● TASK DIRECTIONS
Scan the records for the word "down". Return each line where it is found.

Records drawn from a dataset:
[Start of Attachment]

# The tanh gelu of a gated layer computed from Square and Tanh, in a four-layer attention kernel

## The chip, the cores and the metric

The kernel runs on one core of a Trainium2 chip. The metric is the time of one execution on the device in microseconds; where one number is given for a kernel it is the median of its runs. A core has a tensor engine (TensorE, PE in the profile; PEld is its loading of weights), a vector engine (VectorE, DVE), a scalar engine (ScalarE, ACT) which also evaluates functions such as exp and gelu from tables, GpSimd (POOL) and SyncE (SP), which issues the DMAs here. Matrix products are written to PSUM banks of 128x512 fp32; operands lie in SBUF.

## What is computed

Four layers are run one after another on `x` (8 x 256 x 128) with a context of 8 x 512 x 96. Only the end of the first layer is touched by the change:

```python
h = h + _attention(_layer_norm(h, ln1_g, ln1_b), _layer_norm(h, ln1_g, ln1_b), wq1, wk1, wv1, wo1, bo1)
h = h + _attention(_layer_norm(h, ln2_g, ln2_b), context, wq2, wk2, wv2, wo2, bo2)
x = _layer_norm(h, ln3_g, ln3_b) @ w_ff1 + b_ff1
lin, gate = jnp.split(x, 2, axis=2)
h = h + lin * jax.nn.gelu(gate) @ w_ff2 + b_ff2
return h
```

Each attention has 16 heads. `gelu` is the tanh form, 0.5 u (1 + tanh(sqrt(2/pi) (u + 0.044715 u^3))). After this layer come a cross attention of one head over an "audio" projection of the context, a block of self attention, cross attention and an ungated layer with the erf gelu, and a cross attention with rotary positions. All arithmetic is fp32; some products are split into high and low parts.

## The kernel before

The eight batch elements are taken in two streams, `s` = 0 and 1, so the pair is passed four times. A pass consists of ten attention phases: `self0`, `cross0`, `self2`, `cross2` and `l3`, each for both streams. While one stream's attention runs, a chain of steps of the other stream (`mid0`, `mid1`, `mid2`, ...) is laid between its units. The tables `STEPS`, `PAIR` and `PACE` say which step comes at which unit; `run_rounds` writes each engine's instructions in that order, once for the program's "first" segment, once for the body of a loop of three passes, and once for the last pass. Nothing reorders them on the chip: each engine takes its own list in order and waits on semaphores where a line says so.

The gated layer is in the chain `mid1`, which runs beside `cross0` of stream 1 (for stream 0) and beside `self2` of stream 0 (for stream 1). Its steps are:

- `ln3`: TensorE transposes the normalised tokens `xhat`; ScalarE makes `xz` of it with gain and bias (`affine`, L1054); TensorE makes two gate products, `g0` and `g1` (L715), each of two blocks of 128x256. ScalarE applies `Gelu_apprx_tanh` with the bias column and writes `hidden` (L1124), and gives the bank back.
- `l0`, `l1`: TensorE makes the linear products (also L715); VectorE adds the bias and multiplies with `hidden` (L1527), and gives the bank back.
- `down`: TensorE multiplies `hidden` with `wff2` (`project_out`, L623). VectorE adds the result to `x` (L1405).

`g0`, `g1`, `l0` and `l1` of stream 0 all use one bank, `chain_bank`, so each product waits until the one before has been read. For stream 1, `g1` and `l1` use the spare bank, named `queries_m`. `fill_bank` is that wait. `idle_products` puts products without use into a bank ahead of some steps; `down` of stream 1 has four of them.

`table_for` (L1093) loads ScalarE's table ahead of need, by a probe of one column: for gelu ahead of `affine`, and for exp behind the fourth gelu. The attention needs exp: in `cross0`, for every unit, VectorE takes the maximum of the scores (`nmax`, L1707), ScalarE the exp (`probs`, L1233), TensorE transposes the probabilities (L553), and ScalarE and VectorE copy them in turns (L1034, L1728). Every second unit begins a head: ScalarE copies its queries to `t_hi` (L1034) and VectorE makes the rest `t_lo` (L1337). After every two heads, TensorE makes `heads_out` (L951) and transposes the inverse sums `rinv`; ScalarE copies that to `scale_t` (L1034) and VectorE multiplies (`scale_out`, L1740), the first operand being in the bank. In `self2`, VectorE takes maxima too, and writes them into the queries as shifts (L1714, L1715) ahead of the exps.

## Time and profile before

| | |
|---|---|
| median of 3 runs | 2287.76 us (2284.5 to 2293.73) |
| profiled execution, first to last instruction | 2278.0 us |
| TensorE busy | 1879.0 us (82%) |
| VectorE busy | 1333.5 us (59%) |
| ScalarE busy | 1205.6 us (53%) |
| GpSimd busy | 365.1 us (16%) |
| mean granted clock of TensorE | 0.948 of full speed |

[End of Attachment]

● ANSWER FOR THIS EXERCISE
- `down`: TensorE multiplies `hidden` with `wff2` (`project_out`, L623). VectorE adds the result to `x` (L1405).
`g0`, `g1`, `l0` and `l1` of stream 0 all use one bank, `chain_bank`, so each product waits until the one before has been read. For stream 1, `g1` and `l1` use the spare bank, named `queries_m`. `fill_bank` is that wait. `idle_products` puts products without use into a bank ahead of some steps; `down` of stream 1 has four of them.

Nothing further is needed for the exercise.